#### [Exercise description]
Across the records that follow, give the number of lines containing the word "rearrange" and nothing else.

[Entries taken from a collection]

╔══

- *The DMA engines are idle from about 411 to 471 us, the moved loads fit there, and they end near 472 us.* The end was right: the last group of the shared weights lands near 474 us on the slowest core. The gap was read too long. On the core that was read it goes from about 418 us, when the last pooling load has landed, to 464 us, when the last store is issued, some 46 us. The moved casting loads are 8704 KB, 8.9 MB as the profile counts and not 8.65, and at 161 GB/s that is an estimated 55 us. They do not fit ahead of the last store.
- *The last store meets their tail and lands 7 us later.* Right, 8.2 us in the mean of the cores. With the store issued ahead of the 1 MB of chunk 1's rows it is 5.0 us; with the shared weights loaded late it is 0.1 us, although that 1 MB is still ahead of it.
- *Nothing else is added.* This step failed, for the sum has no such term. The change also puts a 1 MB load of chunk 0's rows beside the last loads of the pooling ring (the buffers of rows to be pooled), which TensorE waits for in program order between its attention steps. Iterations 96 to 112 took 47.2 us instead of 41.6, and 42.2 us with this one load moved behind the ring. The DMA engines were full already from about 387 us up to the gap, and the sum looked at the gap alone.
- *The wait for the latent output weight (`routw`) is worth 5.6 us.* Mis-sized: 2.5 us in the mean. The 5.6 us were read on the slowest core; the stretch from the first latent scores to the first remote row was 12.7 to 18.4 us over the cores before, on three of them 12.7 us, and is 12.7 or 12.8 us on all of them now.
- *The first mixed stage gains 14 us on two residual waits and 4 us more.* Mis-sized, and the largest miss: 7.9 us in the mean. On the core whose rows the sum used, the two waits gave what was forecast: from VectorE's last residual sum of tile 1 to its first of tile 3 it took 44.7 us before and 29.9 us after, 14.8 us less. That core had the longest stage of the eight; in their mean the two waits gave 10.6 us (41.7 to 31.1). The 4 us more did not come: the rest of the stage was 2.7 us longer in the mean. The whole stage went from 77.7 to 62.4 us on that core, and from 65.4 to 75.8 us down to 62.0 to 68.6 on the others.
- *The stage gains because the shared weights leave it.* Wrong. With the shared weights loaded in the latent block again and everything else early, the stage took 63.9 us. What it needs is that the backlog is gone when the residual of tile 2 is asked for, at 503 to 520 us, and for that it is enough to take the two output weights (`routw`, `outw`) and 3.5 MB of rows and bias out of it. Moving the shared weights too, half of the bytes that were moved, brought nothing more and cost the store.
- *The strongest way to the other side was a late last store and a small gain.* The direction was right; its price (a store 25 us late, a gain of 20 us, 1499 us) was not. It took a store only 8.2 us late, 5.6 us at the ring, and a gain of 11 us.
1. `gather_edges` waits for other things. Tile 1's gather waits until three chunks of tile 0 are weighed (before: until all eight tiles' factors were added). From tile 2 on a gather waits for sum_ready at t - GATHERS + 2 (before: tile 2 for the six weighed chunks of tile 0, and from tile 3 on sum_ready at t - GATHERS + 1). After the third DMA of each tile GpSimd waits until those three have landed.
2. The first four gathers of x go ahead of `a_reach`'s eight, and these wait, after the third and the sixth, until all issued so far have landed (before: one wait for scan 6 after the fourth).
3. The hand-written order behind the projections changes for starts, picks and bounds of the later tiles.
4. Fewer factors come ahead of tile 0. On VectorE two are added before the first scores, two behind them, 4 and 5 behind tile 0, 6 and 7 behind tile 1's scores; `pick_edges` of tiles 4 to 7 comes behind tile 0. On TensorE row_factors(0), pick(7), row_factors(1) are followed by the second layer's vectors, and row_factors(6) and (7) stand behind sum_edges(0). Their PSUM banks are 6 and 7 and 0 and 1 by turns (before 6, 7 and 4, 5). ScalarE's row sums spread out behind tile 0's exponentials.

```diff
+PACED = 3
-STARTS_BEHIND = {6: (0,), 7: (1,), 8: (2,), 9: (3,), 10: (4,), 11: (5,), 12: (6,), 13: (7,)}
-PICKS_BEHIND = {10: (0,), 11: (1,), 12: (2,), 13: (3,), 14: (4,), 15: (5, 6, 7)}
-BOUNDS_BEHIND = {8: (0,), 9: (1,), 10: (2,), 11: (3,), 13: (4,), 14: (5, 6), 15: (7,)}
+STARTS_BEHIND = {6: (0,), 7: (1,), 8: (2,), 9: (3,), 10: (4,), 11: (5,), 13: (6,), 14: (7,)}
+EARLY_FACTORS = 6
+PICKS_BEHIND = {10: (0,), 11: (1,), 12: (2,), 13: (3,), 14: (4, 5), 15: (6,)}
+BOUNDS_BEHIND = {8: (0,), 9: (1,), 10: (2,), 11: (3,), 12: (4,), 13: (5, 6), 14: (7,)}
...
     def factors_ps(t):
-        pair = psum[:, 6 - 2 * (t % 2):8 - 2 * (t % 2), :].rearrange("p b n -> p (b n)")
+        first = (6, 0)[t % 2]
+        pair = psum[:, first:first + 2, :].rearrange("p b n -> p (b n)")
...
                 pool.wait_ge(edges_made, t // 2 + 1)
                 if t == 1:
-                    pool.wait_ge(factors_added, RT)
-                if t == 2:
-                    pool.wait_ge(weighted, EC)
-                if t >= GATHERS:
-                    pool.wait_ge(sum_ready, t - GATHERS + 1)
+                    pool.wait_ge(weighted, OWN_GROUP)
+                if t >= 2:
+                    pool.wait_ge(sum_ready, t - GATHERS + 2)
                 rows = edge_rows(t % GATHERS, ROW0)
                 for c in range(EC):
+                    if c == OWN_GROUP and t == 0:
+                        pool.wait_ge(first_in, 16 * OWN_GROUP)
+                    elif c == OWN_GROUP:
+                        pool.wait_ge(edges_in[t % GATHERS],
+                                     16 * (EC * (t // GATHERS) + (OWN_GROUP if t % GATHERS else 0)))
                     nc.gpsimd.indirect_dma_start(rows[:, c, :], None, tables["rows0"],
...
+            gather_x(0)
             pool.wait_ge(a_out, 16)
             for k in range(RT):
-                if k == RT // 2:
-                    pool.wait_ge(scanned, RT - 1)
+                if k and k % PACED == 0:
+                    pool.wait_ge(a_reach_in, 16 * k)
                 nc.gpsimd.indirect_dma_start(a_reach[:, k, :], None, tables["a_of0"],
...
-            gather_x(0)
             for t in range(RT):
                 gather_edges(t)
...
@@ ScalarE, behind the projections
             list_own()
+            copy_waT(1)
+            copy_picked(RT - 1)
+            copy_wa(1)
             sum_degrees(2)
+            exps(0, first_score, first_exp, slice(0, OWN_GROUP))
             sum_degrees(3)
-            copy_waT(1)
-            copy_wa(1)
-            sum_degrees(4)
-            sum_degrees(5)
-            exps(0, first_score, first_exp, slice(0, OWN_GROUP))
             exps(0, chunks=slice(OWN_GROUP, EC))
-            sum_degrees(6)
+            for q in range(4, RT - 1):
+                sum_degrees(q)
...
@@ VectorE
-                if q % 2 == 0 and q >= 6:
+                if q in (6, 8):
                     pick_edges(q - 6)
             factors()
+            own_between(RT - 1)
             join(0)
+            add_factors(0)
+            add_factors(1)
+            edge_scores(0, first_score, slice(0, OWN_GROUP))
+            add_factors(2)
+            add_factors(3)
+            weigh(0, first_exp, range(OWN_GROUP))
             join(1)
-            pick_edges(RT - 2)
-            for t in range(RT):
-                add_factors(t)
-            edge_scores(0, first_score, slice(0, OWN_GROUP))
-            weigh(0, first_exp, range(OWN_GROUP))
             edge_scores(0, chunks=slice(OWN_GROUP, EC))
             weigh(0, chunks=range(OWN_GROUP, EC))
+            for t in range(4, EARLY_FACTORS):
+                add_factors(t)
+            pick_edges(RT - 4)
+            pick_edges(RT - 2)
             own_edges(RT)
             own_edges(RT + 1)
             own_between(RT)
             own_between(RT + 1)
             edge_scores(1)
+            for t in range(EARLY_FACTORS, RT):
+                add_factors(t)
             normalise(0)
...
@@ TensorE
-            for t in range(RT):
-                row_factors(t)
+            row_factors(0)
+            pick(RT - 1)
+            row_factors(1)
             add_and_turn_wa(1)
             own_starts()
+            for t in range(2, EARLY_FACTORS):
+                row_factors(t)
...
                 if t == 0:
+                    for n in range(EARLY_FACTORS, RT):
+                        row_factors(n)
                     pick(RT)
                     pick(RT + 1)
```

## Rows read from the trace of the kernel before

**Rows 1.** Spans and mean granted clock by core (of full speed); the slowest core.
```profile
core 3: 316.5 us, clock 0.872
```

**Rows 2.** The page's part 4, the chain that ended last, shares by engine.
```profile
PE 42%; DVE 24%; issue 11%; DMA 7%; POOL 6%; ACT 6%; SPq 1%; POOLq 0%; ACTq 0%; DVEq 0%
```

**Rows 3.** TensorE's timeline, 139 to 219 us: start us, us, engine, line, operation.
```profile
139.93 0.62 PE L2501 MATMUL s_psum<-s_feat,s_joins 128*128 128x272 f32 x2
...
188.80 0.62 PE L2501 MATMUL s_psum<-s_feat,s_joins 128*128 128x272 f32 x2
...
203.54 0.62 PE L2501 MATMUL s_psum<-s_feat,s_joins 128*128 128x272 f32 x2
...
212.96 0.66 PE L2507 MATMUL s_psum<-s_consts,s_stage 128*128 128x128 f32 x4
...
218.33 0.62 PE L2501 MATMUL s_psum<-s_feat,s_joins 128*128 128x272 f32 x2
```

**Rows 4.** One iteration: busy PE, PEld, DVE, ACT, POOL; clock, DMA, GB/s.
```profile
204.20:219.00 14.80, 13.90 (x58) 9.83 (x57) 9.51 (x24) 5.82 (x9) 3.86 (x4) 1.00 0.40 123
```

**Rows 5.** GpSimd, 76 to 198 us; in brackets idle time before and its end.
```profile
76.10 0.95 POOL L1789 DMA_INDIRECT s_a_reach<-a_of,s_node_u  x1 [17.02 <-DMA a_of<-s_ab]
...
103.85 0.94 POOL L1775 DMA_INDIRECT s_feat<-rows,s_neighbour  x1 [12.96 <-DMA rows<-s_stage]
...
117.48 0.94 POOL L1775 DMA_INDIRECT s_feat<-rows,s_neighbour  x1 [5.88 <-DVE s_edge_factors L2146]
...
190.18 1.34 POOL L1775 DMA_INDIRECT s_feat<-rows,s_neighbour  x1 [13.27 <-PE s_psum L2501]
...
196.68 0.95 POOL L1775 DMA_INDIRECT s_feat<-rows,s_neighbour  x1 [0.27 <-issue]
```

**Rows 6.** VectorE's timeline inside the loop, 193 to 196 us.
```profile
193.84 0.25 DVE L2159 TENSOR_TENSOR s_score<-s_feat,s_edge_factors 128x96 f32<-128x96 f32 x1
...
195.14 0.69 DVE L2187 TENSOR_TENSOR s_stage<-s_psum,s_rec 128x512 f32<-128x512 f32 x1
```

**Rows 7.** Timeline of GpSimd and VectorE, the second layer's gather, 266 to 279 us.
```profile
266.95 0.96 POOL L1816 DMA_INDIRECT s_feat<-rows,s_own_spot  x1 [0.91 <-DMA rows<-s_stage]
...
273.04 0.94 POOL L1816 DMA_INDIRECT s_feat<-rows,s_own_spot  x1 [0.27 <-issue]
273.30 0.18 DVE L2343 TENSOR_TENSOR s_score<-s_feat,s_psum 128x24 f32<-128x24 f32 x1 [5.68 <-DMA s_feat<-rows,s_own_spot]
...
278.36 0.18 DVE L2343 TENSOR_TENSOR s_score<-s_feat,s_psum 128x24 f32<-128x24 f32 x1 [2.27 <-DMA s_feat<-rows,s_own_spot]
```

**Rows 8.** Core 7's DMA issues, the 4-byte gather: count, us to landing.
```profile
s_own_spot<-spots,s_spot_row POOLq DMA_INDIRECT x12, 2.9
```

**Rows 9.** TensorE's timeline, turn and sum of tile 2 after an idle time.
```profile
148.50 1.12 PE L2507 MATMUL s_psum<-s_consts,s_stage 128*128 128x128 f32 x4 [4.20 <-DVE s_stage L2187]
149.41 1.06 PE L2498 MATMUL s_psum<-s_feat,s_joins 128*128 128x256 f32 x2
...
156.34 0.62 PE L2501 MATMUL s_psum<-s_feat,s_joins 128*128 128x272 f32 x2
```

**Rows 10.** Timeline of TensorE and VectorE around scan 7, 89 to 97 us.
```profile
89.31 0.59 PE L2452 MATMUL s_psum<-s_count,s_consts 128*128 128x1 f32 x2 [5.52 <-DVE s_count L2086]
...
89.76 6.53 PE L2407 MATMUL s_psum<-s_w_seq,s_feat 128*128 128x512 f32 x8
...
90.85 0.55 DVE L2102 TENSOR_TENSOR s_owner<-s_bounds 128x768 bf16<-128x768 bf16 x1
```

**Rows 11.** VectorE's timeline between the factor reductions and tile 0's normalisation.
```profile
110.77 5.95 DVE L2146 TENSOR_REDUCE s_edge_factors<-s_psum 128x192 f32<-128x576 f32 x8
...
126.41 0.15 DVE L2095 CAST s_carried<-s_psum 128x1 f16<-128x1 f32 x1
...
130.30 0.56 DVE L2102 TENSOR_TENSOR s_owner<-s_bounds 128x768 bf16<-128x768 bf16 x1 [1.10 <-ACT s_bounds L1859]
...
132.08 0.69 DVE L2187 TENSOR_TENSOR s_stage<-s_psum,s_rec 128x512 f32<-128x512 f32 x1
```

╚══

#### [Answer to this problem]
2